Уставший от цивилизации парижанин Пьер Шамберлан ищет для путешествия какого-нибудь спутника, им становится молодая девушка Анна де Сов, и они пускаются на яхте в плавание через Тихий океан. После шторма попадают на остров Эстетов в изолированное общество; любой художник, здесь поселившийся, получает статус «эстета». Трудолюбивые и оттого богатые туземные «беоты» охотно их содержат. Искусство превращено в религию, художники – в её проповедников. Эстетам запрещена любая работа, кроме творчества, эмоции они изучают в специальном «Психариуме», то есть в «Саду человеческих душ», куда отправляют Пьера и Анну и где их посещают местные писатели-эстеты. Пьер начинает писать стихи. Молодой поэт Снэйк, познакомившись с очаровательной Анной, влюбляется в неё и переживает стресс, впервые получив отказ в ответ на любовные притязания: «он бредит, начиная с прошлой ночи, говоря, что каждый художник – лжец (мистификатор), что один час настоящей любви ценнее, чем все книги мира… короче, он действительно сошёл с ума». Осознавая опасность этого бреда для островитян, эстеты отпускают желающих покинуть праздную жизнь на острове Анну и Пьера, полюбивших друг друга.
Книга начинается бело-голубым открыточным изображением этих молодых людей (в сентиментальном окружении рамки из бело-розовых цветов), стоящих полуобнажёнными на раковине, как боттичеллевская Венера, родившаяся из морской пены. Интонация задана.
«Злобные волны с пенистыми верхушками торопливо неравномерно ударялись о форштевень "Аллена". Затем поднялся ветер, быстро свежевший, и очень низко на горизонте образовалась большая полоса чёрных, как чернила, туч… Тучи нависли так низко и были такими густыми, что, хотя уже рассвело, нельзя было ничего различить на расстоянии тридцати метров. Волны были ужасающей высоты. Наш бушприт был сломан». Картина морской бури, нарисованная рукой писателя, ведущего повествование от лица любителя морских странствий. Алексеев погружается в воспоминания. Всего шесть лет назад снят костюм гардемарина. Его морской пейзаж пропитан дыханием волн. Маленькое парусное судёнышко – чёрным силуэтом – мечущееся между двумя безднами, данными беспокойными светящимися брызгами и высокими лохматыми пенистыми волнами. Таинственна игра оттенков акватинты.
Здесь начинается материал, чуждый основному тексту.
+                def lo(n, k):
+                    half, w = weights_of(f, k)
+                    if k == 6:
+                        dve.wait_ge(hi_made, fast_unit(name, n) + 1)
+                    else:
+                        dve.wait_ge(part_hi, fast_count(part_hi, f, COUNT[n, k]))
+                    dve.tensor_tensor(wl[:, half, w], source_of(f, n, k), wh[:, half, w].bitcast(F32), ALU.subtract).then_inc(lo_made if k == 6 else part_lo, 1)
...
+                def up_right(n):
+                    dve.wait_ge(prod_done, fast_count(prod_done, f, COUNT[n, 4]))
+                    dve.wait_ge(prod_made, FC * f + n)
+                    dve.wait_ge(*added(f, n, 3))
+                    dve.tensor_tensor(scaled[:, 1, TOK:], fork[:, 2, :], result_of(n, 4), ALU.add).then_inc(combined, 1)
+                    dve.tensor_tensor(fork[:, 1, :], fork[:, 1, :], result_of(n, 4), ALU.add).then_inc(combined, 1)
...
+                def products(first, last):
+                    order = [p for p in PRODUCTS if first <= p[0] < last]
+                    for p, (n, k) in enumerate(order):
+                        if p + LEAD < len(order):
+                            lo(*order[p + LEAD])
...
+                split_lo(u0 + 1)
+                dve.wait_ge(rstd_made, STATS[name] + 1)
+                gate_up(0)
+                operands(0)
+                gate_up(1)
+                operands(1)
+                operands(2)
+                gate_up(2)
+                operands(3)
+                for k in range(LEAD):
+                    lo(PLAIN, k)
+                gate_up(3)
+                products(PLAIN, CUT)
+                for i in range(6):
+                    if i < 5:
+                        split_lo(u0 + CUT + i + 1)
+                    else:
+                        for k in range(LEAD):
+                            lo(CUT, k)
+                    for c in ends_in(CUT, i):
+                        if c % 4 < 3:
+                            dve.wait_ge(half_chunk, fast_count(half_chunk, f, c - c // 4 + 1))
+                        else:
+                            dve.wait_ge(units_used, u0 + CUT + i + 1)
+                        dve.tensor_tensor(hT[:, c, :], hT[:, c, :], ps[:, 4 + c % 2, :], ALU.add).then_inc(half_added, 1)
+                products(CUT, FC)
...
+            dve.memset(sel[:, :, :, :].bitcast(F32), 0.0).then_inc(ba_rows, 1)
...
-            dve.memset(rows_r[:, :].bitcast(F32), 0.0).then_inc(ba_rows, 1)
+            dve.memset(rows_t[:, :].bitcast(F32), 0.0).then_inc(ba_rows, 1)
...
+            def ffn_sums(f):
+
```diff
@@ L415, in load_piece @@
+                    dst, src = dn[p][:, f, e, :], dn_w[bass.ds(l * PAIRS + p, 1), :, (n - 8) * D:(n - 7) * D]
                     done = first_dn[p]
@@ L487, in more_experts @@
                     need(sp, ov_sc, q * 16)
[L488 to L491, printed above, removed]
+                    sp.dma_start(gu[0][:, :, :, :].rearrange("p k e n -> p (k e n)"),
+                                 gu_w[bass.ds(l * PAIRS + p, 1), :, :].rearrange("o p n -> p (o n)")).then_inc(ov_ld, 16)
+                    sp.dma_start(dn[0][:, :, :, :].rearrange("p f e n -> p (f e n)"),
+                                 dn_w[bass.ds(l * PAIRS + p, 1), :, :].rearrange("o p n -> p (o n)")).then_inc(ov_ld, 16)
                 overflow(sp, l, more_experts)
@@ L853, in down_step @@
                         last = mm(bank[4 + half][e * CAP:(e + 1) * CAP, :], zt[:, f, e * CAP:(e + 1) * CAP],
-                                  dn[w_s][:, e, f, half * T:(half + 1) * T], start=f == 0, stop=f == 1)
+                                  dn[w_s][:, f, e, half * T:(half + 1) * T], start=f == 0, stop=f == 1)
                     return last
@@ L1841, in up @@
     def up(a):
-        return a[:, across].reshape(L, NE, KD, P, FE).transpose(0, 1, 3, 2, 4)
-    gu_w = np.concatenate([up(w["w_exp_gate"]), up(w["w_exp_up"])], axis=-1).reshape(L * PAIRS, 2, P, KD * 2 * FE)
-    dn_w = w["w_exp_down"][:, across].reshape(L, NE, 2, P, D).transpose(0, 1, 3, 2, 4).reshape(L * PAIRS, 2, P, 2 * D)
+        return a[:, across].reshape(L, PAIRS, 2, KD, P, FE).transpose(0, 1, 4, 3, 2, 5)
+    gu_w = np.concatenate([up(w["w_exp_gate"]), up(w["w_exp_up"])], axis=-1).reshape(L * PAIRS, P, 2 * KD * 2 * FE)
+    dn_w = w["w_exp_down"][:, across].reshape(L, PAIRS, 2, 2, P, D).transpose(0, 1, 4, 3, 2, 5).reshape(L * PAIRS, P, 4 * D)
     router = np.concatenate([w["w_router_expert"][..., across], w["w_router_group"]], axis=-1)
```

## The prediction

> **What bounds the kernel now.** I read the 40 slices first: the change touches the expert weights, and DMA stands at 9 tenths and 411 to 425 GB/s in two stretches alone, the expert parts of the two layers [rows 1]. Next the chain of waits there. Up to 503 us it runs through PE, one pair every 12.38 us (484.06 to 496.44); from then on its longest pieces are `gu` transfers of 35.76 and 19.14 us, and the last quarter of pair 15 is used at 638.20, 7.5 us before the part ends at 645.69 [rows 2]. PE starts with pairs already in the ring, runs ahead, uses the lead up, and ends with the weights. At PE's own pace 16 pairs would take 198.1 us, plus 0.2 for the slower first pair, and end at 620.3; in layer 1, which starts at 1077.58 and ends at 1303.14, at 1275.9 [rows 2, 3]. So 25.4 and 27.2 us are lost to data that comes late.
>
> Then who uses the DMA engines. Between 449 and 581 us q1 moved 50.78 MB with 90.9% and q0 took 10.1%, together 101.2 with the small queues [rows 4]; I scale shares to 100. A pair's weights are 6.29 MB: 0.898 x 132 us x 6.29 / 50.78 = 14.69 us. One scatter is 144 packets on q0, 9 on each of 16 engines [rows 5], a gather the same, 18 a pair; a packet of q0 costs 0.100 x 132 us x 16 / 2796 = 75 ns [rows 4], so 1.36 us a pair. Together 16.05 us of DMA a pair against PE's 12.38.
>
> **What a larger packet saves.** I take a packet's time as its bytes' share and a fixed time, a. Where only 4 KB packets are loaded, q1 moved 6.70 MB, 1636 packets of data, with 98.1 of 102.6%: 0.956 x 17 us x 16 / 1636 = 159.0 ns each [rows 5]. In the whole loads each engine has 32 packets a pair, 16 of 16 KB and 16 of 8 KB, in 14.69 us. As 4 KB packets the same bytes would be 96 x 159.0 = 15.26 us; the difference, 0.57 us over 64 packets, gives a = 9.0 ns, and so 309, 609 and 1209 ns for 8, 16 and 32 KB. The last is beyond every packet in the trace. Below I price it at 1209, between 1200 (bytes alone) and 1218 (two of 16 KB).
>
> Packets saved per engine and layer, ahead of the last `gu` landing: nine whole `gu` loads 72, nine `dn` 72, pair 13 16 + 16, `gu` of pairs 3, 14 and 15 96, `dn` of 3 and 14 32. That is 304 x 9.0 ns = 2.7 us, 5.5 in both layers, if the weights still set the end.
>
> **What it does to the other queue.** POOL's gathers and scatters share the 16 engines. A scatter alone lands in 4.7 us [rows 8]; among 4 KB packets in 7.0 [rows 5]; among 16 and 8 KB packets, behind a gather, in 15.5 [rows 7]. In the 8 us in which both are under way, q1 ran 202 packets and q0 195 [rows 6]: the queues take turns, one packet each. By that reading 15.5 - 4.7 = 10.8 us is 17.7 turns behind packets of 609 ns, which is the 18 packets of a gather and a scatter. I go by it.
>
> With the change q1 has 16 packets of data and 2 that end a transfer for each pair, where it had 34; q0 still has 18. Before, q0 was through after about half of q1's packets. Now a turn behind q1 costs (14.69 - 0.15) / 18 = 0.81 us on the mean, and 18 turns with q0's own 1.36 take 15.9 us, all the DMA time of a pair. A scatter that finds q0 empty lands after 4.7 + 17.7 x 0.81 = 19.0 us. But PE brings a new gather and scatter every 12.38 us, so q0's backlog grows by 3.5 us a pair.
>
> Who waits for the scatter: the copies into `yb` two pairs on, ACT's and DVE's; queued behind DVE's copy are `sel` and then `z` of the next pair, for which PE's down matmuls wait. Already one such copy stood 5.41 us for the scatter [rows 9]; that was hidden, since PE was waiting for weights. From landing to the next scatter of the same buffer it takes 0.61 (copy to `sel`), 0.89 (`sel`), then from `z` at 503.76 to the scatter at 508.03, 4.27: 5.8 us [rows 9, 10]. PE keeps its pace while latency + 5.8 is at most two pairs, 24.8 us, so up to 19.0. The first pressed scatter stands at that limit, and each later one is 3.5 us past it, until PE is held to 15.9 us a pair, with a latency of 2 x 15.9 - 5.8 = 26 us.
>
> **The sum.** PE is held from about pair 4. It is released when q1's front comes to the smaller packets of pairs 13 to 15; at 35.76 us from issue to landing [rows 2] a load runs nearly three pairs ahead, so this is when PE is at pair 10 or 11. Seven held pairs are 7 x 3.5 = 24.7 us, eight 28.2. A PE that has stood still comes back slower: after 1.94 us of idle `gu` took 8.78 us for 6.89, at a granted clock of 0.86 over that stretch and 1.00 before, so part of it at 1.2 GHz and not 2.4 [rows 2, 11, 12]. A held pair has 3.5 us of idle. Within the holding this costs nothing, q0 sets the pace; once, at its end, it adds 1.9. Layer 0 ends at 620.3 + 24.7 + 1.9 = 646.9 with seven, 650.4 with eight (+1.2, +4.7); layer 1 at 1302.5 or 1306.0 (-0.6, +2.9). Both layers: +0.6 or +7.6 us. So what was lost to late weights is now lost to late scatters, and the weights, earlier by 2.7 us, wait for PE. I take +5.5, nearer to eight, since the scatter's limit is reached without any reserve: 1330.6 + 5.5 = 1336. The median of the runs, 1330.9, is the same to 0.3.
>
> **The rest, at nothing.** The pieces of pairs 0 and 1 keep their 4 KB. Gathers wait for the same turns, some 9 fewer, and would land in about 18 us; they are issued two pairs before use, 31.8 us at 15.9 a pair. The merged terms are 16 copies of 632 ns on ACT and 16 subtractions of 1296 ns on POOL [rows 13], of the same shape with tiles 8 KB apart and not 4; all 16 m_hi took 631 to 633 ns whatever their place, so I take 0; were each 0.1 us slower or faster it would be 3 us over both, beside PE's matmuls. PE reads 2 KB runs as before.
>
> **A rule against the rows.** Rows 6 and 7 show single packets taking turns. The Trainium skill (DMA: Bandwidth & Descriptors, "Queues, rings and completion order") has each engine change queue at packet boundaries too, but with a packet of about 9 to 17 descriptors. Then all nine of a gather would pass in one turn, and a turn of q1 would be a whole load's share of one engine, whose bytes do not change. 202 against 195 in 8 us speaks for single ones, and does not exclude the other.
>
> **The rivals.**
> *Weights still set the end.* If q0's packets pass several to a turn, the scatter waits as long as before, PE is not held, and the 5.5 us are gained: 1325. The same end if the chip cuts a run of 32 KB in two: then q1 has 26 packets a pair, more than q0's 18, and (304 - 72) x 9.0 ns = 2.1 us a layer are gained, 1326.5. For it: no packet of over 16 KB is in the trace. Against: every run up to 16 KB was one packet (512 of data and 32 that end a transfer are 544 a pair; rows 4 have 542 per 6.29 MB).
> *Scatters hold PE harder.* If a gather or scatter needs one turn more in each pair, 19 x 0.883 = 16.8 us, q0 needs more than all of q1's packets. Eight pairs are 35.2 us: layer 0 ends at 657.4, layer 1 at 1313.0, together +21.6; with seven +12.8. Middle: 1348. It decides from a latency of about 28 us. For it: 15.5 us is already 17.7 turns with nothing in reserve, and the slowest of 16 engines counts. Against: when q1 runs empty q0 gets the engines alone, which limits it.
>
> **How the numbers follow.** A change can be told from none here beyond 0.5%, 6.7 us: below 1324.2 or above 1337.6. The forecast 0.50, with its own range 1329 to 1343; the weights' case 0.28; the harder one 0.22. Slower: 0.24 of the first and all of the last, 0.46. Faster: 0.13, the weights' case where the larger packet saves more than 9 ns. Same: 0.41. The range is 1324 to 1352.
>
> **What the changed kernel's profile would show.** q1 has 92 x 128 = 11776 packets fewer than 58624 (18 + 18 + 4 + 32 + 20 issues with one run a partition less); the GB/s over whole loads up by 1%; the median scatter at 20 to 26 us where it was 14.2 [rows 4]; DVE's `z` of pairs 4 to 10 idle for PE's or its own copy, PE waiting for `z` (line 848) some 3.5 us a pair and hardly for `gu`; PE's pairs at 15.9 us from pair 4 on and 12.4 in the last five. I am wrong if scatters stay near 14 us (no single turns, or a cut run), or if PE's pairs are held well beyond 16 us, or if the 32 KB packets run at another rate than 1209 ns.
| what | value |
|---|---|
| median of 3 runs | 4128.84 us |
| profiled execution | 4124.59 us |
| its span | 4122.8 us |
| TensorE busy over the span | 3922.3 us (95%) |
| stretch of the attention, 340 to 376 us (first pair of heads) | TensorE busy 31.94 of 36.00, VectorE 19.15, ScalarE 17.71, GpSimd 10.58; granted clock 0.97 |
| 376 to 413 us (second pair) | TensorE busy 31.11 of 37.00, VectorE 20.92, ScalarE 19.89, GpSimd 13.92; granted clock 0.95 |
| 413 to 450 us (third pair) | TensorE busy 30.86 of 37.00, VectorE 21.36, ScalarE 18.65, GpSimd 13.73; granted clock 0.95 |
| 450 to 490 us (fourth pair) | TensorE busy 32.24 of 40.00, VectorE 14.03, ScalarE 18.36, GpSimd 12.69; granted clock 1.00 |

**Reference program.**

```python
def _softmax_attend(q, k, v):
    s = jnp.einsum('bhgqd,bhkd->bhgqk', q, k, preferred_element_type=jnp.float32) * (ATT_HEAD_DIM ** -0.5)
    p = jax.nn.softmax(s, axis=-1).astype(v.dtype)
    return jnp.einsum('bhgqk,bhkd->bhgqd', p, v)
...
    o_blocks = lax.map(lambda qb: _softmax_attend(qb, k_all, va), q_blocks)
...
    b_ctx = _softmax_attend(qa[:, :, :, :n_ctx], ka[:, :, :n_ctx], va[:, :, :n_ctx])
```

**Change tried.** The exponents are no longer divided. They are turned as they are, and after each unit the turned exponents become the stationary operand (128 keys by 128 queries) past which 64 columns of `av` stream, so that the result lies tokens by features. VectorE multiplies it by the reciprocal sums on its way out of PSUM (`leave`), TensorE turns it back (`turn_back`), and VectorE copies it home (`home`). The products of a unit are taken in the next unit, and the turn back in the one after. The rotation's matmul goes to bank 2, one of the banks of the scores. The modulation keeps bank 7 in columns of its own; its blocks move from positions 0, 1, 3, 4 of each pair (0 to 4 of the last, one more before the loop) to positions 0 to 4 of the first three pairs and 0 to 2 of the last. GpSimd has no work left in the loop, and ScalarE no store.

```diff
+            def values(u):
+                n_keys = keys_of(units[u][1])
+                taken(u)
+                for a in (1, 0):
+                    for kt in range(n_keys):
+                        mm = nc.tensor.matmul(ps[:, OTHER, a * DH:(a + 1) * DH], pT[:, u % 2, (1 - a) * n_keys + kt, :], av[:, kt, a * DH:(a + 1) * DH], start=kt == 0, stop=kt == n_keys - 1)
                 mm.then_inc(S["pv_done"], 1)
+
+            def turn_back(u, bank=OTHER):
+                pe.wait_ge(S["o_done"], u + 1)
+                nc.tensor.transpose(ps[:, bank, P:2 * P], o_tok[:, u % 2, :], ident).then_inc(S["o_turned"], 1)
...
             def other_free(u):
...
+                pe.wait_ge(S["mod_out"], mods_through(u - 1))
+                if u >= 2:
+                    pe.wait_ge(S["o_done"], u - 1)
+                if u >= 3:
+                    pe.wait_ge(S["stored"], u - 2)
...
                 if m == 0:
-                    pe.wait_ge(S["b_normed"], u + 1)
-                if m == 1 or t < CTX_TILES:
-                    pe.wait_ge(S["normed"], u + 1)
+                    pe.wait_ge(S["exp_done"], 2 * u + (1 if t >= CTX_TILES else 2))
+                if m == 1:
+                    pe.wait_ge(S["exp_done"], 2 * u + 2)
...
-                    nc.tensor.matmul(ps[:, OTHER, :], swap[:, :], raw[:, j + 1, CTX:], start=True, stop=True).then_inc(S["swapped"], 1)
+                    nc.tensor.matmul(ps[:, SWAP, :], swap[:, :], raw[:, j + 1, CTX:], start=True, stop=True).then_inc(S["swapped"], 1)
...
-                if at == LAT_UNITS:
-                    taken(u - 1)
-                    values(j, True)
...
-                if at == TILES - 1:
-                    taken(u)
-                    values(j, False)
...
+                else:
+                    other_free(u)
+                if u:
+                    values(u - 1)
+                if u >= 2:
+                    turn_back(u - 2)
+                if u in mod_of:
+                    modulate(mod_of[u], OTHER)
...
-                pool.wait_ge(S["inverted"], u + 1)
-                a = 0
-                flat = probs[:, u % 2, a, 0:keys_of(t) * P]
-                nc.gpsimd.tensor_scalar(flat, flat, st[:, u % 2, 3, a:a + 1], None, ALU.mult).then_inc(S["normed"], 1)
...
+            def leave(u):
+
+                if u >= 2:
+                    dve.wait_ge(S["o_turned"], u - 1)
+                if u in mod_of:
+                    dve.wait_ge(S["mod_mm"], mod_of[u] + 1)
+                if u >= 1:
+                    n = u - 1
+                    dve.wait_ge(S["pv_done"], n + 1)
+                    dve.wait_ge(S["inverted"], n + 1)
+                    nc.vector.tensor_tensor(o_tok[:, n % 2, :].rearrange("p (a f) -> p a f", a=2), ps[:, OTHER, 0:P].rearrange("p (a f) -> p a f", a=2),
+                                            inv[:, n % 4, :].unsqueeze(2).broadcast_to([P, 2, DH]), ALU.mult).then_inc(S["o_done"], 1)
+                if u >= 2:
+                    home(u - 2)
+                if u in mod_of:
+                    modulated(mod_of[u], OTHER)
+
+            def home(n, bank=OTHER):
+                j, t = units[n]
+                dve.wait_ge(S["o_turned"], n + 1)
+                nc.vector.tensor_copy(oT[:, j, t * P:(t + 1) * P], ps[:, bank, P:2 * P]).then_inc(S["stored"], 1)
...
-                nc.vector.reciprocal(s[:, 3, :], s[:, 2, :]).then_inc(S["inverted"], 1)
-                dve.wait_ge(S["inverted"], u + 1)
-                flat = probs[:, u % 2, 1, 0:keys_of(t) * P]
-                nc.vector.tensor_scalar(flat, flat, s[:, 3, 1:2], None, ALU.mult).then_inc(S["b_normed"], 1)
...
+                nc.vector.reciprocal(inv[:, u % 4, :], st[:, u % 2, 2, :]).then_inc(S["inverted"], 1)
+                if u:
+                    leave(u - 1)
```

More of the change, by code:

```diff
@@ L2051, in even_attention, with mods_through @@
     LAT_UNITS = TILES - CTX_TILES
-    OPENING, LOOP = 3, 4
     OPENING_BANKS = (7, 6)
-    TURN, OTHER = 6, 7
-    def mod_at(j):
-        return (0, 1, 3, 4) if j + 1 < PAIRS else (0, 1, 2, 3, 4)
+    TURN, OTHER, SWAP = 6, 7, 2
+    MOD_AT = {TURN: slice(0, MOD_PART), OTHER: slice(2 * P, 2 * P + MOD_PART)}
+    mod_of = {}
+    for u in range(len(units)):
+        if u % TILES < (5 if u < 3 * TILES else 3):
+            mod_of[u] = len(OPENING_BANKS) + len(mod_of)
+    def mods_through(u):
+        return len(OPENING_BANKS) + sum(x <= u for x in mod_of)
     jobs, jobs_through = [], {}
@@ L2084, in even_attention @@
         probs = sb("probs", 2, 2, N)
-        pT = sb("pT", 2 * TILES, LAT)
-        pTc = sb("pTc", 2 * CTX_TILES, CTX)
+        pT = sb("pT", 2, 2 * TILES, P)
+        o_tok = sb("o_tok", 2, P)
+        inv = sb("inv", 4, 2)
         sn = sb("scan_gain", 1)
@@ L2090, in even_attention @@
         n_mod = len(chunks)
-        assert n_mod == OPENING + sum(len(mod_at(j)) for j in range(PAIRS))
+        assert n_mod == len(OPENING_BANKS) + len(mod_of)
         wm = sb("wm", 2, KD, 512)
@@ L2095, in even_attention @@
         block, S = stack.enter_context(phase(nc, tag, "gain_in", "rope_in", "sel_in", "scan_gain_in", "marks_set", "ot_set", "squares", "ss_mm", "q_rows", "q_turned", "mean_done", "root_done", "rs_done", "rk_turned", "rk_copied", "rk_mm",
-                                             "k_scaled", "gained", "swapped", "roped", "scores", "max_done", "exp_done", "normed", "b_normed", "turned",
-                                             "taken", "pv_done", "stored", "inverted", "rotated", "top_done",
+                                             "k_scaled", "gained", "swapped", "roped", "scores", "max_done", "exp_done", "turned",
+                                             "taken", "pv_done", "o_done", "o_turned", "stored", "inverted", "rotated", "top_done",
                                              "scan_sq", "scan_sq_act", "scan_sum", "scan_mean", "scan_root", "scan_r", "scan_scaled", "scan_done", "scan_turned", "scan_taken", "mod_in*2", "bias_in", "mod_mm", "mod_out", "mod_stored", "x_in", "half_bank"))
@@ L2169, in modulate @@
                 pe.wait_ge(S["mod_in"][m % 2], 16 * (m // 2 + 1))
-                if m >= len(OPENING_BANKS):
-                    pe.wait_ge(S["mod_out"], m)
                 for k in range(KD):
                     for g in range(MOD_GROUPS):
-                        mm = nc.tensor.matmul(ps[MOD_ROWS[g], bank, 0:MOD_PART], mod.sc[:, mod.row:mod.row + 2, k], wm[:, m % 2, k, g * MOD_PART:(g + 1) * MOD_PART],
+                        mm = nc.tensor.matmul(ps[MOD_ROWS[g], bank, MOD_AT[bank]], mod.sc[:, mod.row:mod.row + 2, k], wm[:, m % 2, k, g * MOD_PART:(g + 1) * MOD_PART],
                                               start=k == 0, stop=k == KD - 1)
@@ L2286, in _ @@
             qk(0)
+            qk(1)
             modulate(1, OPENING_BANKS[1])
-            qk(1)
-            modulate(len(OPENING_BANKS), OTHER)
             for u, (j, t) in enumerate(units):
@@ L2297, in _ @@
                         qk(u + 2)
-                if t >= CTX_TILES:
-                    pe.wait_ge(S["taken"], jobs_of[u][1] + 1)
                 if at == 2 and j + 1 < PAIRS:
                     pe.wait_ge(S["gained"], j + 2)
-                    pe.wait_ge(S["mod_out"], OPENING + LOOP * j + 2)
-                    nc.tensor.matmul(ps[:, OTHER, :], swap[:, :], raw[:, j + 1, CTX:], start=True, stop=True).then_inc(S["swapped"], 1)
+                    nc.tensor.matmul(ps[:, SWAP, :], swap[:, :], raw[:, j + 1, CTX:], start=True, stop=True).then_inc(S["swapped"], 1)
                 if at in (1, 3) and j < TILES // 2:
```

Почти двухлетнее мыканье по экзотическим приморским странам на торговом судне, собственные вылазки во время недолгих стоянок на острова, не тронутые цивилизацией, неожиданным образом отозвались в этой работе. В иллюстрациях появляются сценки, отсутствующие у писателя: Анна со Снэйком среди экзотических деревьев в окружении обезьян в духе наивных полотен Анри Руссо. Снэйк, сидящий за обеденным столом, равнодушно тыкающий вилкой в омара, выделенного цветом, как и вино в бокале, и смотрящий в никуда. Сохранилась неопубликованная акватинта: изображение двух эстетов за столом, полном яств. Один из них пытается наколоть на вилку порхающую бабочку – символ души. Художник, как и писатель, глубоко ощущал извечное противостояние плотского, обывательского, бытового – и духовного, творческого, очерченного хрупкой, тревожной линией. Силуэт худощавого поэта с угловатыми плечами даётся по контрасту с утяжелёнными плотным синим цветом фигур, толпящихся вокруг тупоголовых беотов. И музыкальный образ острова с восхитительной игрой мерцающего света и неожиданных архитектурных форм.
И вновь морской пейзаж как финальное прощание: «Взошла луна и разбудила серебристые облака. Под кормой "Аллена" с нежным шумом плескались мелкие волны». Тот же небольшой корабль крупным чёрным силуэтом, под парусом, упирающимся в небо. И мелкие волны. И фигурки Анны и Пьера, сидящих, обнявшись, на корме. Тревожное небо и очертания навсегда покинутого острова там, вдали. А здесь – поэзия любви. И вот «странное», но вряд ли случайное сближение. Мотив чёрного паруса в открытом море спустя десятилетия возникнет у упомянутого нами Анатолия Зверева, по-своему вспомнившего о маленьком морском этюде Лермонтова, назвав свою живописную композицию «Чернеет парус одинокий».
Роман Моруа вышел из печати 17 ноября. Тираж 365 экземпляров. Это была по счёту пятая книга Алексеева, изданная в первый год его насыщенной профессиональной деятельности. Сменяя ксилографию на офорт, акватинту и литографию, он совершал чудеса. Наступал 1928 год.